Minggu, 05 Desember 2021

IBU AMISAH

Bekasi, 5 Desember 2021

Meski Usia Setengah Abad 

Ilustrasi matahari pagi
Pajar merekah mulai menyibakkan selimut sutra putih, perlahan sinarnya menerpa hijau pucuk daun nangka yang tumbuh besar di samping rumah tua. Sesekali kilau terpancar dari biasan embun yang masih rindu dekapan malam dan sebagian menembus lubang-lubang bilik yang sudah renta. Tanah lataran nampak sedikit basah, kemarin sore memang hujan turun walau tak seberapa lama. Angin dingin semilir berhembus seakan menyapa dahan dan ranting-ranting yang masih bermalas-malasan.

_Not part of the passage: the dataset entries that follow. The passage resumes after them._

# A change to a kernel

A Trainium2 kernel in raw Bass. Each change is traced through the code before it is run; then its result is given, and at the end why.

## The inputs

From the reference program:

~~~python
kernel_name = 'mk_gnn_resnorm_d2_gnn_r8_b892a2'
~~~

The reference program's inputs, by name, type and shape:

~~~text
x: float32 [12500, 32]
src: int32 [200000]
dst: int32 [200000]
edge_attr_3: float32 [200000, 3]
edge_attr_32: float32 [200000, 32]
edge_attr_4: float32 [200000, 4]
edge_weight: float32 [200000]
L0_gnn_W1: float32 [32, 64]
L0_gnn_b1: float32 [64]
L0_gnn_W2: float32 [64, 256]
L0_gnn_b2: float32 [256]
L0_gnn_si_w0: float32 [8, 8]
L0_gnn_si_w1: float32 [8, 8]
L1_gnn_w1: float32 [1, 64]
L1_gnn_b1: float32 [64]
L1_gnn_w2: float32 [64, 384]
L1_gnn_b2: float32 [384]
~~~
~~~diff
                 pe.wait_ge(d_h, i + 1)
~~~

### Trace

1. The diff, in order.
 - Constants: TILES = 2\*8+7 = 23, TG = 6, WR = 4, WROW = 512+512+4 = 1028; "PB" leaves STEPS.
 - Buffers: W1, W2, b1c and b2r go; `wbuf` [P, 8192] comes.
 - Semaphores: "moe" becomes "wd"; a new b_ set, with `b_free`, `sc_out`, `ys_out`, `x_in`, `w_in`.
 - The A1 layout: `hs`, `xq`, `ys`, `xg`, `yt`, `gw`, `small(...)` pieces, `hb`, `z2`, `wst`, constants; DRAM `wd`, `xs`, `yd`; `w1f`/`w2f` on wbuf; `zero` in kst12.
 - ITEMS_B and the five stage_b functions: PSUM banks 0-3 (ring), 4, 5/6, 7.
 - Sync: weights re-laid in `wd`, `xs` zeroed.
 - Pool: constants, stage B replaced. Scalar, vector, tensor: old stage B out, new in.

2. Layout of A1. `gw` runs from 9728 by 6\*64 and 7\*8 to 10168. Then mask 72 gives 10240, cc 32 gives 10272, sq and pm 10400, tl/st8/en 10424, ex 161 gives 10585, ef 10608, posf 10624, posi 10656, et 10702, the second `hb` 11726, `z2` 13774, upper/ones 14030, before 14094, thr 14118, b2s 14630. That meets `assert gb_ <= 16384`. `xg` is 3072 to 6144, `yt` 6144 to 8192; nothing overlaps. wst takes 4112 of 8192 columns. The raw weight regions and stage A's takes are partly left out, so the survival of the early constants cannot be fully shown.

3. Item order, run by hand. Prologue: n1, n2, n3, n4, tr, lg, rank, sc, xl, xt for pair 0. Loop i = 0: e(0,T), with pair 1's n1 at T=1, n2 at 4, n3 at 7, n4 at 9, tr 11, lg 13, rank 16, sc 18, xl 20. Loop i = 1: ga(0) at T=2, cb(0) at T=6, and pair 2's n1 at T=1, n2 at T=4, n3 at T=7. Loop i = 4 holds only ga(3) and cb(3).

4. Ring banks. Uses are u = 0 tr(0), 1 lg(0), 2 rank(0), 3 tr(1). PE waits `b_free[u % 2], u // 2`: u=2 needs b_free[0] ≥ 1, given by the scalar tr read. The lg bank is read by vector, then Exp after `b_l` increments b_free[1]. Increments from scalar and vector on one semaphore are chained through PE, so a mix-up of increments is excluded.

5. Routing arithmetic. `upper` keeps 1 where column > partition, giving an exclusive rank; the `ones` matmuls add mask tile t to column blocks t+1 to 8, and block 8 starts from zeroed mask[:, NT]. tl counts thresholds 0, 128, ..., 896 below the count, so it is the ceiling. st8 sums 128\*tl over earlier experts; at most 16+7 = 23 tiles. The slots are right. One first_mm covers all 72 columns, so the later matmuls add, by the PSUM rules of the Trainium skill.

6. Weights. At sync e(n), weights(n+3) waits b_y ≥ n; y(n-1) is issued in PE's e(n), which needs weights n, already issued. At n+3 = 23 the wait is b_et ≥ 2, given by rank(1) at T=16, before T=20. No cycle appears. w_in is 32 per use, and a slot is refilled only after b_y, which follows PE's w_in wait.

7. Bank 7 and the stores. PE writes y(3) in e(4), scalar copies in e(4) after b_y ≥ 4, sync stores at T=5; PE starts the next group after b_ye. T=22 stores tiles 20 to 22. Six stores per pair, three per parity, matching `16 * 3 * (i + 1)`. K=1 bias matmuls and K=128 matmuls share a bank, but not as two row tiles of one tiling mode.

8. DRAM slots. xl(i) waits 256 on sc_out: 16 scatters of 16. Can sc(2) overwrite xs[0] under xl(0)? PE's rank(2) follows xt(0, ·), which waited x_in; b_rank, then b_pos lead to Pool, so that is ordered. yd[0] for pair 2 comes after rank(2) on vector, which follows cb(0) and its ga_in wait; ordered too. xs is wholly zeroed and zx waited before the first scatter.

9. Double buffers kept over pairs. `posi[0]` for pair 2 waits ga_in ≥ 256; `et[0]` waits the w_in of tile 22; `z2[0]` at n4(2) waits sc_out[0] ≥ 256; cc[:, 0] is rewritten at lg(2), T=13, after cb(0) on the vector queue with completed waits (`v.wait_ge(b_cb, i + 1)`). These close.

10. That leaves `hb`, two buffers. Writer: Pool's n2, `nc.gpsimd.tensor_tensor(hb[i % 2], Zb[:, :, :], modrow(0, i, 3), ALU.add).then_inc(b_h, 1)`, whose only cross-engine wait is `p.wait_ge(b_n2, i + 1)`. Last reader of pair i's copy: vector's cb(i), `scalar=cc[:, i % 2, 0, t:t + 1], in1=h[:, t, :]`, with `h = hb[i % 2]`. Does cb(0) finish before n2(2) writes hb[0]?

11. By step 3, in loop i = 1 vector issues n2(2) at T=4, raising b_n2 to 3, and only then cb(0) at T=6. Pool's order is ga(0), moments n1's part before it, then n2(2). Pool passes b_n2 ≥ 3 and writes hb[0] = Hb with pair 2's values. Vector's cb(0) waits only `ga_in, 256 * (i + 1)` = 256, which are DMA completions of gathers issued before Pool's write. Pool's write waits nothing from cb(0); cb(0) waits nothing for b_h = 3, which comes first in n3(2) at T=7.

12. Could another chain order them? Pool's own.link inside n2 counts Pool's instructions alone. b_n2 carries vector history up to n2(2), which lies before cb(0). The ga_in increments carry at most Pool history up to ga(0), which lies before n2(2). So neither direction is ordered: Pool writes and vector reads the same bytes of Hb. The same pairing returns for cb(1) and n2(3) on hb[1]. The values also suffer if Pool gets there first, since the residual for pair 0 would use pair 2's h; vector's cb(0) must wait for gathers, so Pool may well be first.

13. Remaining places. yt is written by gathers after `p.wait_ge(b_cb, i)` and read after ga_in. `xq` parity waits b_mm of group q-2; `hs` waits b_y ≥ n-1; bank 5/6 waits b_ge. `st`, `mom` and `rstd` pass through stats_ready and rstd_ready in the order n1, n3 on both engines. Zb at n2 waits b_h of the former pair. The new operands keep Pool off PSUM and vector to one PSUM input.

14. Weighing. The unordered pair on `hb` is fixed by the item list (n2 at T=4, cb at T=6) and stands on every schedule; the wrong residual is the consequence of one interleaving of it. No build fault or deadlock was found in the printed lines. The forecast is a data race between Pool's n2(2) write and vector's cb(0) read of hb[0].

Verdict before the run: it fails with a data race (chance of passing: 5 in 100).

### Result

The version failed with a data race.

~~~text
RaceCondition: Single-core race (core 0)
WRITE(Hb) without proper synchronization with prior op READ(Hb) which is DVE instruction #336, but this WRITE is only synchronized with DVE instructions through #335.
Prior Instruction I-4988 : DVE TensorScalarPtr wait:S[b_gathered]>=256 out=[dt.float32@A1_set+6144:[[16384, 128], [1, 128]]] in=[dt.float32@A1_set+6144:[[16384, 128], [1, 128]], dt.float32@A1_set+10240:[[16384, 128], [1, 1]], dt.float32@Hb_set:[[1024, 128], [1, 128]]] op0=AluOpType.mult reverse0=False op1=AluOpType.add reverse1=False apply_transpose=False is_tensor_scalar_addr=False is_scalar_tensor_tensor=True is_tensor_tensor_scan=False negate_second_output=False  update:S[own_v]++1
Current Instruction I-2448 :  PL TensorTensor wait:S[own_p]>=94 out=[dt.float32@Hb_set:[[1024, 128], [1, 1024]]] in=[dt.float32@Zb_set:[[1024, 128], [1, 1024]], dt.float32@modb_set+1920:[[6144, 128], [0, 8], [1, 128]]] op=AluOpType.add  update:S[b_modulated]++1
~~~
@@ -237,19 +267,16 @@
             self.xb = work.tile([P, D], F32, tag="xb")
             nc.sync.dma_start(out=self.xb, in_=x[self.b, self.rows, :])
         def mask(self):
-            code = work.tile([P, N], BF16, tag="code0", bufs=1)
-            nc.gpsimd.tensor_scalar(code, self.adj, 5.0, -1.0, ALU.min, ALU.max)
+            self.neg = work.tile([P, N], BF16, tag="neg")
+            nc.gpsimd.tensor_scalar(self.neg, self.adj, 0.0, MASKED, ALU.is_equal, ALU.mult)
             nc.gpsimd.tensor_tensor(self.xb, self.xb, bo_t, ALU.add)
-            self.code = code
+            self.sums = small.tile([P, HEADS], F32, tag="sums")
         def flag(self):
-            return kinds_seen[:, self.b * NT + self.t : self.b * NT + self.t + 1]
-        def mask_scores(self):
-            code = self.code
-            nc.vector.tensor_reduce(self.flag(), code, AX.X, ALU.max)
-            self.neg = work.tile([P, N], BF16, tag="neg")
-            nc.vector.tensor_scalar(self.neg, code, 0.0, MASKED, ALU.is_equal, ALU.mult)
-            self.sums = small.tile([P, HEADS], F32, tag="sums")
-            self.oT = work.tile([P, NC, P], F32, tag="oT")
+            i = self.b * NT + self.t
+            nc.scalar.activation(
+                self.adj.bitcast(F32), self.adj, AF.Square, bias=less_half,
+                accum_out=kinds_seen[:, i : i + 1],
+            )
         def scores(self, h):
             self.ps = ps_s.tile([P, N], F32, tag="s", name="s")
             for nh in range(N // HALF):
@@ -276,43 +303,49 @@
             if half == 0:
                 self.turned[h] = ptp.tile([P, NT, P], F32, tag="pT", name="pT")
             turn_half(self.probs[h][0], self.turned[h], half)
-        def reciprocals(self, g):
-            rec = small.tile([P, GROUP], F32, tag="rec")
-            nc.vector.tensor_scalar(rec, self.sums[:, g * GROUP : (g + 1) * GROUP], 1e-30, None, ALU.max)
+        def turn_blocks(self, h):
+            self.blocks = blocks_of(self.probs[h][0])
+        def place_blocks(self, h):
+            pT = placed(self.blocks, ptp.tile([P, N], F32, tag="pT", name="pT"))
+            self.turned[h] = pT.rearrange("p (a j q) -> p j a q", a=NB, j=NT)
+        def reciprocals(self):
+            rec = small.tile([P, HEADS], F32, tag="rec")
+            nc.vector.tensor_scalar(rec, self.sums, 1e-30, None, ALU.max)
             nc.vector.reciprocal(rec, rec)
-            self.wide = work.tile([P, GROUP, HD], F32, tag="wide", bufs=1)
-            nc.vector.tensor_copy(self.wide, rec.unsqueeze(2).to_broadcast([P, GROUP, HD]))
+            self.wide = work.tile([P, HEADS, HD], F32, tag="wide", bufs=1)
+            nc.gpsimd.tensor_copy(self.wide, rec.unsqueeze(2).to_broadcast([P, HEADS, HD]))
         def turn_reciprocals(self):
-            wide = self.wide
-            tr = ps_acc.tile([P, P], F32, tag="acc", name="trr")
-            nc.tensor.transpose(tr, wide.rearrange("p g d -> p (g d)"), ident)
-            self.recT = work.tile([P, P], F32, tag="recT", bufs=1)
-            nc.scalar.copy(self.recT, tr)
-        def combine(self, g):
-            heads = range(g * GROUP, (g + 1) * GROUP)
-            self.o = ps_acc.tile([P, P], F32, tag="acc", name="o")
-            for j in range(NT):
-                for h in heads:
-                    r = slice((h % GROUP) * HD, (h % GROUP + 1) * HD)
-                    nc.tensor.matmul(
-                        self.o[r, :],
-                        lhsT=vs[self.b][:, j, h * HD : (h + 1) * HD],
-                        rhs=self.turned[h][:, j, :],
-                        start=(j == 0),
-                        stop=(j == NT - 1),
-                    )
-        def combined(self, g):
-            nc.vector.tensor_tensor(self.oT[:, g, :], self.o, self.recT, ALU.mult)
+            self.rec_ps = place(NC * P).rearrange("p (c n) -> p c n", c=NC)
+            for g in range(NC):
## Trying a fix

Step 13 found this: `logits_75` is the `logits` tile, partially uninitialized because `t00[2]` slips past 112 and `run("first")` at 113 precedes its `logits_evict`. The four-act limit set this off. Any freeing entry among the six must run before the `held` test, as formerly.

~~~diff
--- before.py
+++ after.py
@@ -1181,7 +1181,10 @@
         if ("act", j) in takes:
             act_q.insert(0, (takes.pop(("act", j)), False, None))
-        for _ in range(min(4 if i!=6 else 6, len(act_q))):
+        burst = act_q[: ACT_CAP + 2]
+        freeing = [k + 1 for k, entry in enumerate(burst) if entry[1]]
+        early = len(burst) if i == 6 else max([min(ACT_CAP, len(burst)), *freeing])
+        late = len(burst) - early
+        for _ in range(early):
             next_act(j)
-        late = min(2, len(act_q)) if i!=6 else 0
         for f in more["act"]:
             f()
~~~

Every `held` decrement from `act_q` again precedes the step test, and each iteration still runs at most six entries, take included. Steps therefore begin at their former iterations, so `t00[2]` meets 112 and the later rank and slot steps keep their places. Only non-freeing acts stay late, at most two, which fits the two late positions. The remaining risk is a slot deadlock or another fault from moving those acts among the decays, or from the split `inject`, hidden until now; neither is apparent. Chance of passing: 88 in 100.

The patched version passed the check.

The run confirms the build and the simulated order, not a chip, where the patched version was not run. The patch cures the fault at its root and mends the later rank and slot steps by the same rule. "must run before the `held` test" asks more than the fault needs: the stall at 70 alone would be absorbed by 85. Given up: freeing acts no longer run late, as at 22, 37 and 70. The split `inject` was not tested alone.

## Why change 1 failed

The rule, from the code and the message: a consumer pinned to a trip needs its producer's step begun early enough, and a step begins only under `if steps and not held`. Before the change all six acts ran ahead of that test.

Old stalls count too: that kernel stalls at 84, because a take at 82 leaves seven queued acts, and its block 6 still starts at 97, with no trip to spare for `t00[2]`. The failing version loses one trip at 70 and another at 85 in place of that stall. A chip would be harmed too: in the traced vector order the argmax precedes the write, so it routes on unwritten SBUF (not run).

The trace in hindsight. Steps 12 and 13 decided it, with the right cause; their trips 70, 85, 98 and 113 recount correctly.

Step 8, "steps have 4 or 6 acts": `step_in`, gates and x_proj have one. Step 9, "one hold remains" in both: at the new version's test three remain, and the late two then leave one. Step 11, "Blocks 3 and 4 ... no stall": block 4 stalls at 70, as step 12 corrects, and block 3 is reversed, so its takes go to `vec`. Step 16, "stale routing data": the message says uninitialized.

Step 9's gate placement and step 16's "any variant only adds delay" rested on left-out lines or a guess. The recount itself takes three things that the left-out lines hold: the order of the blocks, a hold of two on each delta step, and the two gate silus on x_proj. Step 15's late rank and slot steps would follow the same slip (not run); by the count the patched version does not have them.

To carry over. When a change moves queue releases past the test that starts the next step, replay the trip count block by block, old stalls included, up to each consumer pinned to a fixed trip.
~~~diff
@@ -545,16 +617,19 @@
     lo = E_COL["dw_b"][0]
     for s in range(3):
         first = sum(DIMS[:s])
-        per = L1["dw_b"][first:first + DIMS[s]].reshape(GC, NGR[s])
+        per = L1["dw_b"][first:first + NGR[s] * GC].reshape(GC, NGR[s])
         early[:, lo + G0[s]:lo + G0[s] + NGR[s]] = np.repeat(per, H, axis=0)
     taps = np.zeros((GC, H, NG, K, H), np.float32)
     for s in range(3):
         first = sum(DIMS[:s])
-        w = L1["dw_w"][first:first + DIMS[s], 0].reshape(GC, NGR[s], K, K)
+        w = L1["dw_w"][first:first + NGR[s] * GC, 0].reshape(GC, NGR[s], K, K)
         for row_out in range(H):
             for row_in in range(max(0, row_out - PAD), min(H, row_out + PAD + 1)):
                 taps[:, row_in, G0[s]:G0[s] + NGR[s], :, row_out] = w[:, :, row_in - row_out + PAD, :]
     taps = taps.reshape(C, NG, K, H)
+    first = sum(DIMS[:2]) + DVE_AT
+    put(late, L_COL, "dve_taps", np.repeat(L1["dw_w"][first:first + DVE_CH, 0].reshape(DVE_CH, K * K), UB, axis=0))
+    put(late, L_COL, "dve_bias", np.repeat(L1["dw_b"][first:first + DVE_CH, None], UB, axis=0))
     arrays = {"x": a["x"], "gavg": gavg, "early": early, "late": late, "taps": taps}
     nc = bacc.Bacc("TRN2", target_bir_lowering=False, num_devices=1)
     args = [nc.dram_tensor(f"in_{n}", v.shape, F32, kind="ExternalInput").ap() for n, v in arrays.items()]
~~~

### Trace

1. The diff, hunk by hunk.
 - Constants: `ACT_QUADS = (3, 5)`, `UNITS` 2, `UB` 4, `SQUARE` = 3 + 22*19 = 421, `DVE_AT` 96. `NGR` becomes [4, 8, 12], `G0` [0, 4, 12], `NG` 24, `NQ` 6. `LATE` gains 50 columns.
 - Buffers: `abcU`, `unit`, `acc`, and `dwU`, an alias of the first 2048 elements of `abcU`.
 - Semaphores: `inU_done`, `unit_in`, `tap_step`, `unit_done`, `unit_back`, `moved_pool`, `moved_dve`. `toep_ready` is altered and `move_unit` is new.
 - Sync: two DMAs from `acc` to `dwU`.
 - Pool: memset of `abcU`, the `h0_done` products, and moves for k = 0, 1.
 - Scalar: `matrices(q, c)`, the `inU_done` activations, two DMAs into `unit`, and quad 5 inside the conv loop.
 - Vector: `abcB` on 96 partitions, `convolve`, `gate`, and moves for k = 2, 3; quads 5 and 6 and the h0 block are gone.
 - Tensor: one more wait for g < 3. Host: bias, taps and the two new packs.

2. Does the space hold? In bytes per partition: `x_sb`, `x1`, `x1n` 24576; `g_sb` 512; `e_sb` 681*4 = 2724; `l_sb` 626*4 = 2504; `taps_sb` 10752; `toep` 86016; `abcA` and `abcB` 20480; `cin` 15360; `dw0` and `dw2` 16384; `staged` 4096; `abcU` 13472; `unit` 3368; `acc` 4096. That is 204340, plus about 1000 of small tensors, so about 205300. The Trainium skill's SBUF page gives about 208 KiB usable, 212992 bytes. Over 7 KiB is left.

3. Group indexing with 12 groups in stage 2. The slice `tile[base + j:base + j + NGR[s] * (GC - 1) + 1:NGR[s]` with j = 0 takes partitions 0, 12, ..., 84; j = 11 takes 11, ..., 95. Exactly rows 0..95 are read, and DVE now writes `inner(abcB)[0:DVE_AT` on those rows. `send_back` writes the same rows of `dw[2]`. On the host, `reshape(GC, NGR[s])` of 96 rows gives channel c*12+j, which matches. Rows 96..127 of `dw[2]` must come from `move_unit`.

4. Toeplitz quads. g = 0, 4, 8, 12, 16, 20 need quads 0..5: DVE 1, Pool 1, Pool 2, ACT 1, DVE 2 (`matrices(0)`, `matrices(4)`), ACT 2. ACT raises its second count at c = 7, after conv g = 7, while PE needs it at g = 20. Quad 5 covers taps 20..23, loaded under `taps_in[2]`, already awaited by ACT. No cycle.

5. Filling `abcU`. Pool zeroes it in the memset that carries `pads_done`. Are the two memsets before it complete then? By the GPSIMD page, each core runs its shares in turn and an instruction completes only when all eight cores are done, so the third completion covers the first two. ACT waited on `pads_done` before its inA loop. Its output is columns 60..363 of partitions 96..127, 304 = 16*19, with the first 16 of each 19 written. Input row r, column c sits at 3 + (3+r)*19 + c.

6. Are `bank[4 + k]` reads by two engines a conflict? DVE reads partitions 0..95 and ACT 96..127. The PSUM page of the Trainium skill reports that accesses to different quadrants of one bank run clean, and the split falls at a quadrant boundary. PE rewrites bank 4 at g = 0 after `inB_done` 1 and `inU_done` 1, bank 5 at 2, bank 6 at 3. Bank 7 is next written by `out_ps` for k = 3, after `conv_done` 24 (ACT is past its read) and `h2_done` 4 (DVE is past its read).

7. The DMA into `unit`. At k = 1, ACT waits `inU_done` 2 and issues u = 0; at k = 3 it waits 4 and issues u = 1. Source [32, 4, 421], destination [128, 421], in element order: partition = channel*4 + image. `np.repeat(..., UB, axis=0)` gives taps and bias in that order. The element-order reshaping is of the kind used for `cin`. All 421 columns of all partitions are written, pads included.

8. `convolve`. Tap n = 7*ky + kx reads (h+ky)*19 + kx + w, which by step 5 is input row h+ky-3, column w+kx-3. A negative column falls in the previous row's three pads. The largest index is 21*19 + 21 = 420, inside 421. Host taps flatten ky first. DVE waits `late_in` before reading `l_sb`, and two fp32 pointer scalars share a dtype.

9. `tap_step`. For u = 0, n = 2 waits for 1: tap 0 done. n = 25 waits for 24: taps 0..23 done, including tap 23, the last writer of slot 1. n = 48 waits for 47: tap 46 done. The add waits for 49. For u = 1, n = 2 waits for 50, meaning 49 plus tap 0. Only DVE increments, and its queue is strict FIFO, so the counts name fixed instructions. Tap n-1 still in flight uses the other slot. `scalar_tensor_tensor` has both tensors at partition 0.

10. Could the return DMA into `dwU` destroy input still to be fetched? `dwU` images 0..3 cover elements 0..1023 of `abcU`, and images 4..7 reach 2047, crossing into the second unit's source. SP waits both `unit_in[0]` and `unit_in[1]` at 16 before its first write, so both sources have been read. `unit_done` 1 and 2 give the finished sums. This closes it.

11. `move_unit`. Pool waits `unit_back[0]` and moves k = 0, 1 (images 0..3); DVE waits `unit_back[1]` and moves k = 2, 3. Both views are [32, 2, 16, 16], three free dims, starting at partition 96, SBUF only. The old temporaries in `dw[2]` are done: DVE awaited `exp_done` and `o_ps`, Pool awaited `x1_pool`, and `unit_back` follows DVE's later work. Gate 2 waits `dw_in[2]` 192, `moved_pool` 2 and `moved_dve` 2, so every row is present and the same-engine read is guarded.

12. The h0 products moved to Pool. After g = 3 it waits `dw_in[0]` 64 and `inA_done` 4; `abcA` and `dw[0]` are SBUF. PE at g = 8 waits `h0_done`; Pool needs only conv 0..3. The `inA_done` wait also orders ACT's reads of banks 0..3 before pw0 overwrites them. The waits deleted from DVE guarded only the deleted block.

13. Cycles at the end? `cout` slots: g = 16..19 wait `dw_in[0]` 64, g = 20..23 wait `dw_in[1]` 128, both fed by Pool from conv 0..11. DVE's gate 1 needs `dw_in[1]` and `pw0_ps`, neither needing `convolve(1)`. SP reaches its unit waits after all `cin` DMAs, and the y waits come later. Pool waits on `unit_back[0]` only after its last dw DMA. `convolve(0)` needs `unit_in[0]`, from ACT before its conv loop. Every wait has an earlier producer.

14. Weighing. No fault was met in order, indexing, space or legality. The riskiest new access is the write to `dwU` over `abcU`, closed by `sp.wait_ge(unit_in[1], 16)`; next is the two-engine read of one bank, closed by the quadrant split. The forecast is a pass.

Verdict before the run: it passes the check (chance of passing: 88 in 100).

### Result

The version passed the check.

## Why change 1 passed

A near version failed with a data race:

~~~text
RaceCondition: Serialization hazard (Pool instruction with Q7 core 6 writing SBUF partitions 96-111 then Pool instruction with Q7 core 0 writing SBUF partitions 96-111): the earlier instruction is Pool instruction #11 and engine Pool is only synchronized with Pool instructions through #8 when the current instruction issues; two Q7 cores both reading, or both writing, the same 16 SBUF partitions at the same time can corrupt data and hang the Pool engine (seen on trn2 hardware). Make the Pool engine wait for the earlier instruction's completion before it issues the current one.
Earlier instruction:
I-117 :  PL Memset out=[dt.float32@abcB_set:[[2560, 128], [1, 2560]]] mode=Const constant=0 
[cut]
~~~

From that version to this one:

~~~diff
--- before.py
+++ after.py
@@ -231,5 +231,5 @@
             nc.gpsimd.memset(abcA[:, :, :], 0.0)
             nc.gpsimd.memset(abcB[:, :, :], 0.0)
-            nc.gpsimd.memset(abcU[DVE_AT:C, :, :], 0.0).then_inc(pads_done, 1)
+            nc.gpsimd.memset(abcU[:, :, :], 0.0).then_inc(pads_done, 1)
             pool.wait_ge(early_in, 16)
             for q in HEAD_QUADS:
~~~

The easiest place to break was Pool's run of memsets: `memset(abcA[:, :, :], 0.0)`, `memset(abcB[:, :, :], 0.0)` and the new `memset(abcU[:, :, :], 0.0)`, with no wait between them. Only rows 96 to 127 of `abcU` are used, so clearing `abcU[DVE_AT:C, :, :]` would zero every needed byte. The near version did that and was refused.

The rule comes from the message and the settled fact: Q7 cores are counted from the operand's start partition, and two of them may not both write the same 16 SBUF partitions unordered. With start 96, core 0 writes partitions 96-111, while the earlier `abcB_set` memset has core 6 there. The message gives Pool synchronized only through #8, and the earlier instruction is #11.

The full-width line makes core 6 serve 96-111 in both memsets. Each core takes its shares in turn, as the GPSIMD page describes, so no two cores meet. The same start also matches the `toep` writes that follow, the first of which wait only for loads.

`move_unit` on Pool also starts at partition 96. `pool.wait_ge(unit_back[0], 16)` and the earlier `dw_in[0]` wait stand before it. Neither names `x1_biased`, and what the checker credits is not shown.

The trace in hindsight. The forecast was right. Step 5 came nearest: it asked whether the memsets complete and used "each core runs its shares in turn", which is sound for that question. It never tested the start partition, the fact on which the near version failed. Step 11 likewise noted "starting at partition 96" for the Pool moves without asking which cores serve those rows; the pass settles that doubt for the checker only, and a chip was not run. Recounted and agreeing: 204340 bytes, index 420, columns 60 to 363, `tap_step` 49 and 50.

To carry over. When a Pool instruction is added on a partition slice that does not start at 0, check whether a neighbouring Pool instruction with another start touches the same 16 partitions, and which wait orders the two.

Ibu Amisah adalah sosok ibu yang tak pernah mengeluh. Meski usia sudah setengah abad lebih namun tekad untuk membantu sang suami untuk memenuhi kebutuhan hidup tak pernah surut. Maklum penghasilan suami hanya mengandalkan panen dari beberapa pohon nangka, kelapa, petai, dan kedondong.

Ladang yang tak seberapa luas ditanami beberapa jenis ripang seperti jahe, lengkuas, kunyit, dan kencur di beberapa tempat ada tanaman cabai. Hasil tanaman itu tidak menjadi tambahan penghasilan sebab hanya untuk sedikit menopang kebutuhan tertentu saja.

Sebelum subuh ibu Amisah telah terjaga dan berkholwat dengan Sang Pencipta. Beberapa adonan kue sudah ada di atas meja sebagian yang sudah matang siap dikemas, biasanya selepas subuh pekerjaan itu pun dilanjutkan hingga pengemasan selesai tepat pukul enam. 

Sudah menjadi rutinitas anak-anaknya membantu mengantarkan kue-kue itu ke beberapa warung dan kantin sekolah. Yani, anak perempuan yang berusia lima belas tahun membantu pekerjaan itu. Yani hanya lulus sekolah dasar INPRES (Instruksi Presiden) yang letaknya sekitar satu setengah kilo meter dari rumahnya dan itu melalui pematang sawah. 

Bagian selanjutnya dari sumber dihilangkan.